→ Work task:
Reproduce the entries below exactly, but only from the line containing "13, which is" to the line containing "finishes, exactly reached.", inclusive.

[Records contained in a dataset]
◇ ◇ ◇ ◇

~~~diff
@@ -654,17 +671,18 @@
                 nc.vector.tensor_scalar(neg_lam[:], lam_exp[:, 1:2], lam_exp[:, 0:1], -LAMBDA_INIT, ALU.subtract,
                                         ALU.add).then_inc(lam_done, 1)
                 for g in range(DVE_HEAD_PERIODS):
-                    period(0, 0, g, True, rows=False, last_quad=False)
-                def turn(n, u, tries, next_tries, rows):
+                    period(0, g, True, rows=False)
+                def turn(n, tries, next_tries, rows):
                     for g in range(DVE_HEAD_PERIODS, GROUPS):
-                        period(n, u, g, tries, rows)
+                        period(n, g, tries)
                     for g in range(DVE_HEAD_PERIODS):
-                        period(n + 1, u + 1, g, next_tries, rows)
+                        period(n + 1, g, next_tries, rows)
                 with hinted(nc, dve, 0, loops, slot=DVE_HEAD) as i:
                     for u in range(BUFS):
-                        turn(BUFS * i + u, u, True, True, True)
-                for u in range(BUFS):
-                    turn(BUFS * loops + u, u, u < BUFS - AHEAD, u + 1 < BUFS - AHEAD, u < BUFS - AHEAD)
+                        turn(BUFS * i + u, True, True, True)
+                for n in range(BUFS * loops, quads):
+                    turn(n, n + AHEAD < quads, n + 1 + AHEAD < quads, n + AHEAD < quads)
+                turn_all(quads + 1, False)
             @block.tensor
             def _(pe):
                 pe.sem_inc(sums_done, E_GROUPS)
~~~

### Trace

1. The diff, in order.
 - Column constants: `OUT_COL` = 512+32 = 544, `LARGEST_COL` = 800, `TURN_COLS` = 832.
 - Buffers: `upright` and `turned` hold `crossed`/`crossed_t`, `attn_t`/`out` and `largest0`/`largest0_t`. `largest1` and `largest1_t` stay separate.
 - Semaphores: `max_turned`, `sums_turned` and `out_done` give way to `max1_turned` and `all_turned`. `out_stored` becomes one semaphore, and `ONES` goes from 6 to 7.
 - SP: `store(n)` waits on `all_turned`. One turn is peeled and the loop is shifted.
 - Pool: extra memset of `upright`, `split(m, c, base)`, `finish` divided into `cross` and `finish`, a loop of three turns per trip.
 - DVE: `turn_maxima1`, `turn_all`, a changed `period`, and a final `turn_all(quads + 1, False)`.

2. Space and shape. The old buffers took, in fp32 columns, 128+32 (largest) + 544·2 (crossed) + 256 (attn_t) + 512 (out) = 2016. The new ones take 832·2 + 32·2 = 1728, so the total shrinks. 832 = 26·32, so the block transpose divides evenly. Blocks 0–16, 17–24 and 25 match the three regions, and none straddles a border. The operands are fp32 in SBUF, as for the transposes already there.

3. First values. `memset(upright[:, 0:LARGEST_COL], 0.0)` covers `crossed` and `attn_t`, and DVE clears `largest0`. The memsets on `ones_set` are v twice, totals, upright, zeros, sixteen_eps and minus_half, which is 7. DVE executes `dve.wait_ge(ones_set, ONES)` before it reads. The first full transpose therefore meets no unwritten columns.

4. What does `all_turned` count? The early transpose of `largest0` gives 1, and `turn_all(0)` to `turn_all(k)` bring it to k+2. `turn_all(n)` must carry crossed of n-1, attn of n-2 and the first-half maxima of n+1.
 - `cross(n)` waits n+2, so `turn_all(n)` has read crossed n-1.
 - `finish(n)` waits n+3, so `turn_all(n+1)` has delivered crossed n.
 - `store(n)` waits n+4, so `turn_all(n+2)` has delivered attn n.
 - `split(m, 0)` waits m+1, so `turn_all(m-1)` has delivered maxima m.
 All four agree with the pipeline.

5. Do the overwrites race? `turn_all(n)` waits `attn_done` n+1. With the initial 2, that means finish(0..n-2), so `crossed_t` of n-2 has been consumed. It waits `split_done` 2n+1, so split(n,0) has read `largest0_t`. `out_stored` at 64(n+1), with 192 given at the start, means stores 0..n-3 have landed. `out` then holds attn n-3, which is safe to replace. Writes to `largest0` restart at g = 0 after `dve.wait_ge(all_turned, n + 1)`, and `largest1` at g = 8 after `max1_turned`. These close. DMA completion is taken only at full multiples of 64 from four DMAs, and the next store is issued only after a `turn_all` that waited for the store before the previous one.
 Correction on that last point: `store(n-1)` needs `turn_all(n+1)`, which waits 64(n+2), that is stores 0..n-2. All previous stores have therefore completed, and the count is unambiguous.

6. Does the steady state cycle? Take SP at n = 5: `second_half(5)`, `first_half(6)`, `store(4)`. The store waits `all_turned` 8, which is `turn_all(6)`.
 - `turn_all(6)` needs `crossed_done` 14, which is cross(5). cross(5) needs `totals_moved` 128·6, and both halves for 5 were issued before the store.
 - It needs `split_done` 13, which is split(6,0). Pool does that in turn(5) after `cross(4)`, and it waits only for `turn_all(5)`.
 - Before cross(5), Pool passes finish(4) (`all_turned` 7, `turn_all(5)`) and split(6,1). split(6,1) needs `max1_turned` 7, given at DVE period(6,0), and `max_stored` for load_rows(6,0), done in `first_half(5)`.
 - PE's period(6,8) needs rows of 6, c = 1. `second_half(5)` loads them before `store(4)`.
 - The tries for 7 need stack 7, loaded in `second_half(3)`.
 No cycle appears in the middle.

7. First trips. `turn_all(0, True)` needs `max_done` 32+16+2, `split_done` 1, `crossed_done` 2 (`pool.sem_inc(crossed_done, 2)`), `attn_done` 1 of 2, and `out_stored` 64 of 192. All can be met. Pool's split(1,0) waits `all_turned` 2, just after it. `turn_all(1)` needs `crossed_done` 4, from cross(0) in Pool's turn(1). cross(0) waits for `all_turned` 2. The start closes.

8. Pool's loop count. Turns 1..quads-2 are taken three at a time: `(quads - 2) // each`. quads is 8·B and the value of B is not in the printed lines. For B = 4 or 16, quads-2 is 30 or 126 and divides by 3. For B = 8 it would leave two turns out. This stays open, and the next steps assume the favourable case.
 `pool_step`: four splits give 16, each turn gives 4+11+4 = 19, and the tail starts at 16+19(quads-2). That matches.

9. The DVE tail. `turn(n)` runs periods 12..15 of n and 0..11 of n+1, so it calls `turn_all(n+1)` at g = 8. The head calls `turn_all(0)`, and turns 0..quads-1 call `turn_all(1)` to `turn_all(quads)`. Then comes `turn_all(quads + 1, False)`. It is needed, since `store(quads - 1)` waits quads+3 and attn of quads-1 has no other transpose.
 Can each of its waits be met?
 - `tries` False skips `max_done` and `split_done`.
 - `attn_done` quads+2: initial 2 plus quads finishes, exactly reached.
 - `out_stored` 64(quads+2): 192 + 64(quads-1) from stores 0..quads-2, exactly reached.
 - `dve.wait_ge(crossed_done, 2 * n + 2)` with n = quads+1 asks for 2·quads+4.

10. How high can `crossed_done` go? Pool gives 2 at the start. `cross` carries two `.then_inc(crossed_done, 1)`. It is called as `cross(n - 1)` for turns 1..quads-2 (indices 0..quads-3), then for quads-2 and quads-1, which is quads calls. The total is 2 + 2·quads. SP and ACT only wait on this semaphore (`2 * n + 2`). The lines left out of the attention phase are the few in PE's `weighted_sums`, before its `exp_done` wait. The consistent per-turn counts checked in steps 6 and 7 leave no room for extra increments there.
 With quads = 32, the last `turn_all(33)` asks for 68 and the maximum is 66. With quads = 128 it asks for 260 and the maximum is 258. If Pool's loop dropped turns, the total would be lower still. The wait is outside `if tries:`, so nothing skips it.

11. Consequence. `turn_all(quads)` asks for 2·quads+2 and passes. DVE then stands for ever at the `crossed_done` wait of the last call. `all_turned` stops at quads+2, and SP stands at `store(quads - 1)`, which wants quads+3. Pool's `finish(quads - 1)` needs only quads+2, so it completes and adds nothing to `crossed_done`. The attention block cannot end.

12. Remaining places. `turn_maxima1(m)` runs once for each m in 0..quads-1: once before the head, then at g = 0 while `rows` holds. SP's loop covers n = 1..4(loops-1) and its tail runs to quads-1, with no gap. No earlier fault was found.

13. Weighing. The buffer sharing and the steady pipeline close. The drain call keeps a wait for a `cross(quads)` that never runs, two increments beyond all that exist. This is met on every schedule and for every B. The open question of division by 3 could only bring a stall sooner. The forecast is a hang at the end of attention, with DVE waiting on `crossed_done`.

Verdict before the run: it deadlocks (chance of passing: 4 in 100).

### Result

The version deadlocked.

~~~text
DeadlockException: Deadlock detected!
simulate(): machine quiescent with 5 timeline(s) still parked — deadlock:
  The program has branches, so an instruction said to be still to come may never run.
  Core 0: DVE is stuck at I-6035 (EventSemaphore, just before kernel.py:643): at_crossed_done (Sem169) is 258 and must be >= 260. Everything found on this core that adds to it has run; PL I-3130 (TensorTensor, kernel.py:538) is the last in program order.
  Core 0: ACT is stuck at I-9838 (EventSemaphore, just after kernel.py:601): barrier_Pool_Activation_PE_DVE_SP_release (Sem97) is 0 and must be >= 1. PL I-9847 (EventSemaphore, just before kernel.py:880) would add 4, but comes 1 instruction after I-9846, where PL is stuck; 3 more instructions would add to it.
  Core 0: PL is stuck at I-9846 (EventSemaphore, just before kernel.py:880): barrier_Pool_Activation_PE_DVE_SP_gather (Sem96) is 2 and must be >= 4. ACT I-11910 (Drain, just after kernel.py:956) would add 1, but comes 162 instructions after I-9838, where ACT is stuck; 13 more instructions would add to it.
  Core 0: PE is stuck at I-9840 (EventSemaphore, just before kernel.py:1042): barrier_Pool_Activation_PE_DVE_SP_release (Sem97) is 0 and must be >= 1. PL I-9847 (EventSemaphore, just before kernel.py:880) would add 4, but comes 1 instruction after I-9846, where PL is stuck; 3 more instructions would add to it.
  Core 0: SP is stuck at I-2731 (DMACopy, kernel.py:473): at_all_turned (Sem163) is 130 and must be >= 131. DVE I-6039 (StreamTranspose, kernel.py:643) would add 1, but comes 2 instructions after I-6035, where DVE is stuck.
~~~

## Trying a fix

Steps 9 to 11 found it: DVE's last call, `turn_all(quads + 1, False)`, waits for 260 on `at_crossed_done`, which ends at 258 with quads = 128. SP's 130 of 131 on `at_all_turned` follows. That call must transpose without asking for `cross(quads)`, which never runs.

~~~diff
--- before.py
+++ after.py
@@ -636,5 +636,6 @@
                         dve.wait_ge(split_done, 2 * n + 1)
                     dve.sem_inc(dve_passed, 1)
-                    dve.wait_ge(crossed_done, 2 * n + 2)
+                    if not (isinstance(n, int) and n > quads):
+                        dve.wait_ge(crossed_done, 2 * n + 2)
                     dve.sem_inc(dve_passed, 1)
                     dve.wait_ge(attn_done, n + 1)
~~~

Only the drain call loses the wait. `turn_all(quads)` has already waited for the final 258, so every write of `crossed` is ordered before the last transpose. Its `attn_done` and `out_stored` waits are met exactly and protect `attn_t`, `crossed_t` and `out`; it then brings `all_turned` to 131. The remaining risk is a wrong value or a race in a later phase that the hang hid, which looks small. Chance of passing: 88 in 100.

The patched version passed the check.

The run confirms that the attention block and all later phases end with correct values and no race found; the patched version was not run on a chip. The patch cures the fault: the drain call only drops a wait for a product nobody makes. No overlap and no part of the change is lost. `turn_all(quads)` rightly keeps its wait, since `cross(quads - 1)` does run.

◇ ◇ ◇ ◇

→ Answer to this task:
 - It needs `split_done` 13, which is split(6,0). Pool does that in turn(5) after `cross(4)`, and it waits only for `turn_all(5)`.
 - Before cross(5), Pool passes finish(4) (`all_turned` 7, `turn_all(5)`) and split(6,1). split(6,1) needs `max1_turned` 7, given at DVE period(6,0), and `max_stored` for load_rows(6,0), done in `first_half(5)`.
 - PE's period(6,8) needs rows of 6, c = 1. `second_half(5)` loads them before `store(4)`.
 - The tries for 7 need stack 7, loaded in `second_half(3)`.
 No cycle appears in the middle.

7. First trips. `turn_all(0, True)` needs `max_done` 32+16+2, `split_done` 1, `crossed_done` 2 (`pool.sem_inc(crossed_done, 2)`), `attn_done` 1 of 2, and `out_stored` 64 of 192. All can be met. Pool's split(1,0) waits `all_turned` 2, just after it. `turn_all(1)` needs `crossed_done` 4, from cross(0) in Pool's turn(1). cross(0) waits for `all_turned` 2. The start closes.

8. Pool's loop count. Turns 1..quads-2 are taken three at a time: `(quads - 2) // each`. quads is 8·B and the value of B is not in the printed lines. For B = 4 or 16, quads-2 is 30 or 126 and divides by 3. For B = 8 it would leave two turns out. This stays open, and the next steps assume the favourable case.
 `pool_step`: four splits give 16, each turn gives 4+11+4 = 19, and the tail starts at 16+19(quads-2). That matches.

9. The DVE tail. `turn(n)` runs periods 12..15 of n and 0..11 of n+1, so it calls `turn_all(n+1)` at g = 8. The head calls `turn_all(0)`, and turns 0..quads-1 call `turn_all(1)` to `turn_all(quads)`. Then comes `turn_all(quads + 1, False)`. It is needed, since `store(quads - 1)` waits quads+3 and attn of quads-1 has no other transpose.
 Can each of its waits be met?
 - `tries` False skips `max_done` and `split_done`.
 - `attn_done` quads+2: initial 2 plus quads finishes, exactly reached.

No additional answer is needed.